In this tutorial, we will add a new data processor.

From an architectural point of view, we will create a self-contained service that includes the description of the data processor and an implementation.

Objective

We are going to create a new data processor that realizes a simple geofencing algorithm - we detect vehicles that enter a specified radius around a user-defined location. This pipeline element will be a generic element that works with any event stream that provides geospatial coordinates in form of a latitude/longitude pair.

The algorithm outputs every location event once the position has entered the geofence.

note

The implementation in this tutorial is pretty simple - our processor will fire an event every time the GPS location is inside the geofence. In a real-world application, you would probably want to define a pattern that recognizes the first event a vehicle enters the geofence.

This can be easily done using a CEP library.

Project setup

Instead of creating a new project from scratch, we recommend to use the Maven archetype to create a new project skeleton (streampipes-archetype-extensions-jvm). Enter the following command in a command line of your choice (Apache Maven needs to be installed):

mvn archetype:generate \
-DarchetypeGroupId=org.apache.streampipes -DarchetypeArtifactId=streampipes-archetype-extensions-jvm \
-DarchetypeVersion=0.93.0 -DgroupId=my.groupId \
-DartifactId=my-example -DclassNamePrefix=MyExample -DpackageName=mypackagename

You will see a project structure similar to the structure shown in the archetypes section.

tip

Besides the basic project skeleton, the sample project also includes an example Dockerfile you can use to package your application into a Docker container.

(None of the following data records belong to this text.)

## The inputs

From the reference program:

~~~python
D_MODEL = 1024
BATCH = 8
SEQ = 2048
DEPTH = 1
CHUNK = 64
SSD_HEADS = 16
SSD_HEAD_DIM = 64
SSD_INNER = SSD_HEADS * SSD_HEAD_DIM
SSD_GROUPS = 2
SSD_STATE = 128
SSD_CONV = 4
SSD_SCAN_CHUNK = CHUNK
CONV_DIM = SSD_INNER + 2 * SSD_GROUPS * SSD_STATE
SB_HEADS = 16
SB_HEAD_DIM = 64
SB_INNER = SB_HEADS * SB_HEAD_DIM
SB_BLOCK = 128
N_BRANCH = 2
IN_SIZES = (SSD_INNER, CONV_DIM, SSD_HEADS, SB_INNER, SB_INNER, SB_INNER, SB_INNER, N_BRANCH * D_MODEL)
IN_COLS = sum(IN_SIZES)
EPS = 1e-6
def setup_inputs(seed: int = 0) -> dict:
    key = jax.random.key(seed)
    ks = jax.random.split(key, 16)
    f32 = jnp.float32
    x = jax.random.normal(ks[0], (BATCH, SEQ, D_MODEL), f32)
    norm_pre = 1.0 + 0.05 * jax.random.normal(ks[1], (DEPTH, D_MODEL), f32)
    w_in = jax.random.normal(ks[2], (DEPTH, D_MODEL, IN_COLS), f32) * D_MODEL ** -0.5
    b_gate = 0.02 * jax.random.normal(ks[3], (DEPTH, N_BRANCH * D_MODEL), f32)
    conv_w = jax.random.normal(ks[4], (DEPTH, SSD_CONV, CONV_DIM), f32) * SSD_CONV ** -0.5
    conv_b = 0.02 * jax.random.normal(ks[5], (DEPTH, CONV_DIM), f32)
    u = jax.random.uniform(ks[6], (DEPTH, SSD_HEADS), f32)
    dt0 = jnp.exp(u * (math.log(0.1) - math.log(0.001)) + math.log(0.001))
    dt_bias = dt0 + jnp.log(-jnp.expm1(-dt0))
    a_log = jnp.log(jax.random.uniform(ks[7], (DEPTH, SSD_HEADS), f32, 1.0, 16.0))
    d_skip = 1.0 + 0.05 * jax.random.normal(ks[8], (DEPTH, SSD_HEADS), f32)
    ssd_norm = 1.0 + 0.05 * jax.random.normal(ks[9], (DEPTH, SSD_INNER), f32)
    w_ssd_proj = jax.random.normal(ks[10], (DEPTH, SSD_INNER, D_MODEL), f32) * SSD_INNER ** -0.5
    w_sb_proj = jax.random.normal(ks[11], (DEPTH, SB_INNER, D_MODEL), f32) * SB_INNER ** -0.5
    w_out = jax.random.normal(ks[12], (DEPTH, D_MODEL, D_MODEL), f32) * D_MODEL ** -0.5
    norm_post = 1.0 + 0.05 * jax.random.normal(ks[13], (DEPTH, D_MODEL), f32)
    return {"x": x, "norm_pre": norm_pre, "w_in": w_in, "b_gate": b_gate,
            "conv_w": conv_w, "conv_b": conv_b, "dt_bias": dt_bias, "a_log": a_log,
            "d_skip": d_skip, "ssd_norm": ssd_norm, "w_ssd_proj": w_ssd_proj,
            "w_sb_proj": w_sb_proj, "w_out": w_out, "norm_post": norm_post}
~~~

Now you're ready to create your first data processor for StreamPipes!

Adding data processor requirements

First, we will add a new stream requirement. Create a new class GeofencingProcessor which should look as follows:

package org.apache.streampipes.pe.example;

import org.apache.streampipes.extensions.api.pe.IStreamPipesDataProcessor;
import org.apache.streampipes.extensions.api.pe.config.IDataProcessorConfiguration;
import org.apache.streampipes.extensions.api.pe.context.EventProcessorRuntimeContext;
import org.apache.streampipes.extensions.api.pe.param.IDataProcessorParameters;
import org.apache.streampipes.extensions.api.pe.routing.SpOutputCollector;
import org.apache.streampipes.model.runtime.Event;
import org.apache.streampipes.sdk.builder.ProcessingElementBuilder;
import org.apache.streampipes.sdk.builder.StreamRequirementsBuilder;
import org.apache.streampipes.sdk.builder.processor.DataProcessorConfiguration;
import org.apache.streampipes.sdk.helpers.EpProperties;
import org.apache.streampipes.sdk.helpers.EpRequirements;
import org.apache.streampipes.sdk.helpers.Labels;
import org.apache.streampipes.sdk.helpers.OutputStrategies;
import org.apache.streampipes.sdk.helpers.SupportedFormats;
import org.apache.streampipes.sdk.helpers.SupportedProtocols;
import org.apache.streampipes.vocabulary.SO;

public class GeofencingProcessor implements IStreamPipesDataProcessor {

private static final String LATITUDE_CENTER = "latitude-center";
private static final String LONGITUDE_CENTER = "longitude-center";


public IDataProcessorConfiguration declareConfig() {
return DataProcessorConfiguration.create(
GeofencingProcessor::new,
ProcessingElementBuilder.create(
"org.apache.streampipes.tutorial-geofencing"
)
.category(DataProcessorType.ENRICH)
.withAssets(Assets.DOCUMENTATION, Assets.ICON)
.build());
}

@Override
public void onPipelineStarted(IDataProcessorParameters params,
SpOutputCollector collector,
EventProcessorRuntimeContext runtimeContext) {

}

@Override
public void onEvent(Event event,
SpOutputCollector collector) {

}

@Override
public void onPipelineStopped() {

}
}


In this class, we need to implement three methods: The declareConfig method is used to define abstract stream requirements such as event properties that must be present in any input stream that is later connected to the element using the StreamPipes UI. The second method, onPipelineStarted is triggered once a pipeline is started. The onEvent method is called for every incoming event. Finally, the onPipelineStopped method is called once the pipeline is stopped.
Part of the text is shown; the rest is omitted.